I also happened to notice that keywords for two of my other missing pages appeared in google's snippet of the cached text of this site. Some of my other missing pages are of similar theme to the text that was in this snippet.
Is there any way of reporting such sites to Google?
Although many of them are links to our site, most have them linking to other scraped content on their site. I've wondered if our "title" being on their pages and linking to their pages devalues our own page. I'm sure it has some negative effect within the serps.
Dupe content is dupe content, and in these cases it's our page title and brief description that are getting swiped.
Is there any way of reporting such sites to Google?
Welcome to the forum, ChicagoFan67.
Here are three ways to report this to Google -- if their own cache takes you to a malware page, I would have no hesitation in reporting it.
1) At the bottom of every search results page, there's a link that says "Dissatisfied?
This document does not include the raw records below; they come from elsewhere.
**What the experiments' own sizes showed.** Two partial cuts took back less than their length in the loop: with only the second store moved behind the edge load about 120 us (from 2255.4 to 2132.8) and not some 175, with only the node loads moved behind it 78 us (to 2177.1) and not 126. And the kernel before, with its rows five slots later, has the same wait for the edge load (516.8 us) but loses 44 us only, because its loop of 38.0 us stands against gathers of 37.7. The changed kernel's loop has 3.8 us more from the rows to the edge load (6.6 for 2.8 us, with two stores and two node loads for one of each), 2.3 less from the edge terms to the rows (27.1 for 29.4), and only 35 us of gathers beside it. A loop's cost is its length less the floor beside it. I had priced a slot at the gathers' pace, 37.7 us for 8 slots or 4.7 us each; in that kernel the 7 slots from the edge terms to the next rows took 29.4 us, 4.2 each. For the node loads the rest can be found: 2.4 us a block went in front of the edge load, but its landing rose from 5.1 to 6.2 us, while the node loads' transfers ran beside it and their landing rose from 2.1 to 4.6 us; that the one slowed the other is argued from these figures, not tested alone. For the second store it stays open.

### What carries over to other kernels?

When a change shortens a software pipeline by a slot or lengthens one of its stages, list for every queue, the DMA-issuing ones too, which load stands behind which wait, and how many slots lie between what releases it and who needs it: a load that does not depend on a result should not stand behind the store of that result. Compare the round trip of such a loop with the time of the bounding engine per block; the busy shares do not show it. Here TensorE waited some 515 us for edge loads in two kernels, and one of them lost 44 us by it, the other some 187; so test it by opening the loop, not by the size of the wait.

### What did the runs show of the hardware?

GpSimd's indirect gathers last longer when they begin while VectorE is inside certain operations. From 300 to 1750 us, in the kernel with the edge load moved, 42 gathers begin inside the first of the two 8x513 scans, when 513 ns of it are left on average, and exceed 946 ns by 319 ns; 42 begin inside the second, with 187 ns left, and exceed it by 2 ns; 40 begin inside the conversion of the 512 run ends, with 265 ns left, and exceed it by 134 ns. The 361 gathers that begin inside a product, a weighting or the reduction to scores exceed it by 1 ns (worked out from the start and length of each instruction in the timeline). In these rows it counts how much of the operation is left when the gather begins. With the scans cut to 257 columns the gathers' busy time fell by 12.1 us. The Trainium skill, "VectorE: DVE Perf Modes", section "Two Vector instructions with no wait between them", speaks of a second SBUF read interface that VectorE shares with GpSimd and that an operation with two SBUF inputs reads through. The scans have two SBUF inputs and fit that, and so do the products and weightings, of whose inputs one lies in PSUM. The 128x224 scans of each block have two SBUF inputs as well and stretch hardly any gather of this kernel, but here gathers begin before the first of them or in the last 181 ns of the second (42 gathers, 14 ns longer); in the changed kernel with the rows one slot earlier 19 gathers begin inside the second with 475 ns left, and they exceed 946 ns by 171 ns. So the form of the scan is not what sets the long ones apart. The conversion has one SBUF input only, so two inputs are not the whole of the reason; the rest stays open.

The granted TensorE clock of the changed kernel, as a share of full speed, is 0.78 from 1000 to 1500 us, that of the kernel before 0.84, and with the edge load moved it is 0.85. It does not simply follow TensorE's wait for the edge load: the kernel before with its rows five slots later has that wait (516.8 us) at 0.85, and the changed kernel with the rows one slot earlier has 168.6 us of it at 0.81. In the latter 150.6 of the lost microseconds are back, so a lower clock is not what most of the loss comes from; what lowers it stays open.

Help us improve"
2) Use Google's Spam Report form [google.com]
3) Login (or set up) to your Webmaster Tools account and report the problem from the link on your Dashboard page that says "report spam in our index". Because using your GWT account authenticates you, Google tends to give it higher priority and credibility.
Be precise but brief in your note to Google. Report both the actual search keywords and explain the problem - I would be sure to use the word "malware" in an early and prominent way.
I know officially google has decided that MFAs/scrapers are forbidden. But in practice, I haven't seen any indication they've banned many people. The MFAs/scrapers exist in large numbers because of adsense...which in a funny way makes Google the biggest spammer of all because they have closed their eyes to the MFAs from the beginning. Don't you think?